Hallerle alakalı zikredilenlerden de anlaşıldığına göre Kâdî’nın ontolojisinde varlıkla yokluğun dışında üçüncü bir varlık kategorisi daha bulunmaktadır. Ona göre var olanlar ile yok olanların yanı sıra sabit olanlar da söz konusudur. Bu kategori, var olanlarla birlikte var olması mümkün olan yok olanları da kapsar ve var olması imkansız olanlar ise bu kategorinin dışında kalır. Buna göre, var olmayan ancak var olmaları mümkün olanlara “şey” demek ve onları “bilinebilir ve kendisi hakkında haber verilebilir” olarak nitelendirmek mümkündür (Şehristânî, 2009, s. 146). Yokluk halinde bulunan bu şeyler zâtları nedeniyle sahip oldukları niteliklerden dolayı (li mâ hüve aleyhi fî zâtihi) birbirinden ayrışırlar. Çünkü ona göre “zâtı nedeniyle sahip olunan nitelikler sabittir. Bunların sübutu [varlıktan] öncedir.” (Kâdî, 2013, c. 1, s. 173). Bununla birlikte şeylerin yokluk halindeki durumlarıyla varlık halindeki durumları denk değildir. Nitekim söz gelimi bir cevheri mutlak olarak bilmekle, onun yer kapladığını (tehayyüz) ve arazları taşıdığını bilmek ya da bir özneyi bilmekle onun bilen olduğunu bilmek arasında belirgin fark vardır (Şehristânî, 1993, c. 1, s. 92). Bu fark işaret edilen iki şeyden birinin sübût diğerinin vücûd durumunda bulunmasından kaynaklanır.

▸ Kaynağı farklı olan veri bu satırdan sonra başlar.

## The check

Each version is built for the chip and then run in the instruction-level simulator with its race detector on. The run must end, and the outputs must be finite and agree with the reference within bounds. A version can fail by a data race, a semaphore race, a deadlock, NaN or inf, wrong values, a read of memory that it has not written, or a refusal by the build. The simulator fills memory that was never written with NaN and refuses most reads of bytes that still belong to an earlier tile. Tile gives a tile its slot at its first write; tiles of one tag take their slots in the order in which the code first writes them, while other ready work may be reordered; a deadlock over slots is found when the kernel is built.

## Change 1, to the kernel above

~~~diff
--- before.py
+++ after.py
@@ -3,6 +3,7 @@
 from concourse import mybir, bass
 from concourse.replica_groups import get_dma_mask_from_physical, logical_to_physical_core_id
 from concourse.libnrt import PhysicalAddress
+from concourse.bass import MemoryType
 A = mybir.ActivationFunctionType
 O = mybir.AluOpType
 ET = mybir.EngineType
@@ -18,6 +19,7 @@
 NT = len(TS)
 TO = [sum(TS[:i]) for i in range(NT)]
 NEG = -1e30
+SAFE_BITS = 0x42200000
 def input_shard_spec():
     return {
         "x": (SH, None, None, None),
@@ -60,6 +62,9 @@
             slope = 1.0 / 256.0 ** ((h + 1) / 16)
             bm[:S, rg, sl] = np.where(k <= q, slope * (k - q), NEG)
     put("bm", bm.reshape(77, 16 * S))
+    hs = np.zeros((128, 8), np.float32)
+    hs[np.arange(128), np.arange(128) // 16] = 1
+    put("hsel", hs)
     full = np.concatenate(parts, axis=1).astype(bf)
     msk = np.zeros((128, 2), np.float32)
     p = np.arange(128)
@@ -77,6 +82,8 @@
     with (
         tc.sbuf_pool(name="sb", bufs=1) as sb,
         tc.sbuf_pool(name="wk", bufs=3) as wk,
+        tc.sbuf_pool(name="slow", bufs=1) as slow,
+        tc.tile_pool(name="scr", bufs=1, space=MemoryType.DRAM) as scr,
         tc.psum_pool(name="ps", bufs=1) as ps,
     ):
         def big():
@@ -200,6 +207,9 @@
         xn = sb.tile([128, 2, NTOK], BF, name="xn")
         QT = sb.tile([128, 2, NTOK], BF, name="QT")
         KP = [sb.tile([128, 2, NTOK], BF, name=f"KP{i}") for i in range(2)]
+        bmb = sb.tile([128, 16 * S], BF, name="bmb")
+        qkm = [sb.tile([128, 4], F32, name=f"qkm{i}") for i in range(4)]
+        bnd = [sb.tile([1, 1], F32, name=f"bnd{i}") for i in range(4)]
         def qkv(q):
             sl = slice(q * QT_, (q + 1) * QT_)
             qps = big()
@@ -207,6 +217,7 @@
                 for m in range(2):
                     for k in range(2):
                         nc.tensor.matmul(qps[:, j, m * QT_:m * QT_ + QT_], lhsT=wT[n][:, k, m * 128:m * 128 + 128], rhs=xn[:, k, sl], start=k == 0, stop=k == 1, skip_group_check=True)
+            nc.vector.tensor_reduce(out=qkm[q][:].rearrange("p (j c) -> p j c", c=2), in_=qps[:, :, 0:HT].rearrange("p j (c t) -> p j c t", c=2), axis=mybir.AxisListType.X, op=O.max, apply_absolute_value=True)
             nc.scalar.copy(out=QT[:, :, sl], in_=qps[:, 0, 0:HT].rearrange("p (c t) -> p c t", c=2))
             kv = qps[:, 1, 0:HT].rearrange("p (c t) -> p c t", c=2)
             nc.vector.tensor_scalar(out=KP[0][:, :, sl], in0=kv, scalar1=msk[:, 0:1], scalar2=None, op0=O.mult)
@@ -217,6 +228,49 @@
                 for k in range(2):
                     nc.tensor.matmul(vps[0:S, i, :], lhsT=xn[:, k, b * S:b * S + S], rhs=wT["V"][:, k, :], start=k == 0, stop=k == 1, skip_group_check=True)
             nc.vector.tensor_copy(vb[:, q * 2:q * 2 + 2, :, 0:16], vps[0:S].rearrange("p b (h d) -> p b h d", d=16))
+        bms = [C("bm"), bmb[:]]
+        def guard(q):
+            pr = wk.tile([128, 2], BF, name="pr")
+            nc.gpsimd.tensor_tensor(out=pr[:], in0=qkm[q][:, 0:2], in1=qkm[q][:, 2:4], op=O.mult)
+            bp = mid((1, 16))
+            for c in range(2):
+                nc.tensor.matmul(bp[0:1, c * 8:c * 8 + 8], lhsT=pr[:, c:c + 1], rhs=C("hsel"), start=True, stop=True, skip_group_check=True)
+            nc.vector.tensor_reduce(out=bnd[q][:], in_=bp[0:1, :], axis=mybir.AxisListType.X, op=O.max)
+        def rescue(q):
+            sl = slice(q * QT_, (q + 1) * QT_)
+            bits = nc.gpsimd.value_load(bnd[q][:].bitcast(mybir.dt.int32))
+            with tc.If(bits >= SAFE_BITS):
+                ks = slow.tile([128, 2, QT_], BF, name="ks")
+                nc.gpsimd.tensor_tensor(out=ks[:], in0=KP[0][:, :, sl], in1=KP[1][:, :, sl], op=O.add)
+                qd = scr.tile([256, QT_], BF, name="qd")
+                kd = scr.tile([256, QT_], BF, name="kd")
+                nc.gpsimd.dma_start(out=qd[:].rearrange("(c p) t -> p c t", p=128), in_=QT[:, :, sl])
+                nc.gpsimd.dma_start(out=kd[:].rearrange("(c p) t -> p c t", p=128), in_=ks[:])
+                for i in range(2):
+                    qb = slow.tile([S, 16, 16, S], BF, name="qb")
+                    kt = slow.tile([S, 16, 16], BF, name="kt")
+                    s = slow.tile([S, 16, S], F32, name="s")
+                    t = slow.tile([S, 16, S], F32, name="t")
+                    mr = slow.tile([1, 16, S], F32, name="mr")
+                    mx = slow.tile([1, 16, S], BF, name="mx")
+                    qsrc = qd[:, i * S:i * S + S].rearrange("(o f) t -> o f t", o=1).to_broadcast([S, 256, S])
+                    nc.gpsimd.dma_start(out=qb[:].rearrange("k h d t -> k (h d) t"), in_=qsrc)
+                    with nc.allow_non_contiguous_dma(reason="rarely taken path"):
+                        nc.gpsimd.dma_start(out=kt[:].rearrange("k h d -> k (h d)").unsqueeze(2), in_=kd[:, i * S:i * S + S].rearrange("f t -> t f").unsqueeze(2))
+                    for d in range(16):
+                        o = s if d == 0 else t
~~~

Kâdî’ya göre varlık durumundaki şeyler kadîm varlık olan Tanrı ile hâdis varlıklardır. Kadîm varlık, zâtı gereği ve kadimliğinin gereği olarak ezelde var olandır. Dış dünyada var olan hadis varlıklar ise cevher ve arazlardan oluşur. Bu anlamda Kâdî, kelâm geleneğinde ortaya çıkan, (i) âlemin arazlardan oluştuğunu söyleyen ve Dırâr b. Amr, Hafs el-Ferd ve Hüseyin en-Neccâr tarafından savunulan, (ii) âlemin iç içe geçmiş cisimlerden (tedâhülü’l-ecsâm) oluştuğunu söyleyen ve Hişâm b. el-Hakem, Ebubekir el-Esamm ve İbrahim b. Seyyar en-Nazzâm tarafından savunulan, (iii) âlemin cevher ve cevherlerle taşınan arazlardan oluştuğunu söyleyen ve atomcu teori olarak adlandırılan, hem Mu‘tezilî hem Sünnî hem Şiî gelenekte büyük kabul gören üç teoriden (Dhanani, 1994, s. 4-5) üçüncü teoriyi benimsemiştir. Cevherlerin arazlarla telifiyle meydana gelen cisim, Kâdî’ya göre boyu, eni ve derinliği olan şeydir ve en az sekiz cevherin bir araya gelmesiyle oluşur. İki cevherin, bakan kişinin karşısında dikey şekilde bulunmasıyla boy, buna sağından ve solundan iki cevherin eklenmesiyle en, sonra buna denk dört cevherin eklenmesiyle de derinlik oluşur ve bu cisim olarak isimlendirilir (Kâdî, 2013, c. 1, s. 351). Ona göre Tanrı dışında dış dünyada var olan her şey cevher ve arazlardan teşekkül eden cisimlerdir.

3. Ahlâk

Kâdî’nın ahlâk anlayışında “vücûb” kavramının merkezi bir rolü bulunur. Nitekim Kâdî beş esasın şerhine “İnsan için ilk vacip olan şey nedir?” sorusuyla başlar ve bu sorunun bir gereği olarak vücub kavramını ele alır. Kâdî’ya göre “vacip, kâdir olanın kâdir olduğu şeyi yapmadığında bazı yönlerden yerilmeyi hak ettiği şeydir.” Kâdî’ya göre vücûb hem insan hem Tanrı hakkında söz konusudur. Kâdî Abdülcebbâr özelinde Mu‘tezile’nin beş esas kabulünün esasen onların ahlâk fikrinin temelini teşkil ettiği, başka bir ifadeyle beş esasın her birinin ahlâkî bir kabul olduğu söylenebilir. Tanrı’yla alakalı olarak insan hakkında söz konusu olan vücûblar tevhid ilkesini teşkil ederken, insanla alakalı olarak Tanrı hakkında söz konusu vücûblar ise özel anlamda adalet ilkesini ve genel anlamda Kâdî’nın son tahlilde adalet ilkesine dayandırdığı diğer üç ilkeyi teşkil eder.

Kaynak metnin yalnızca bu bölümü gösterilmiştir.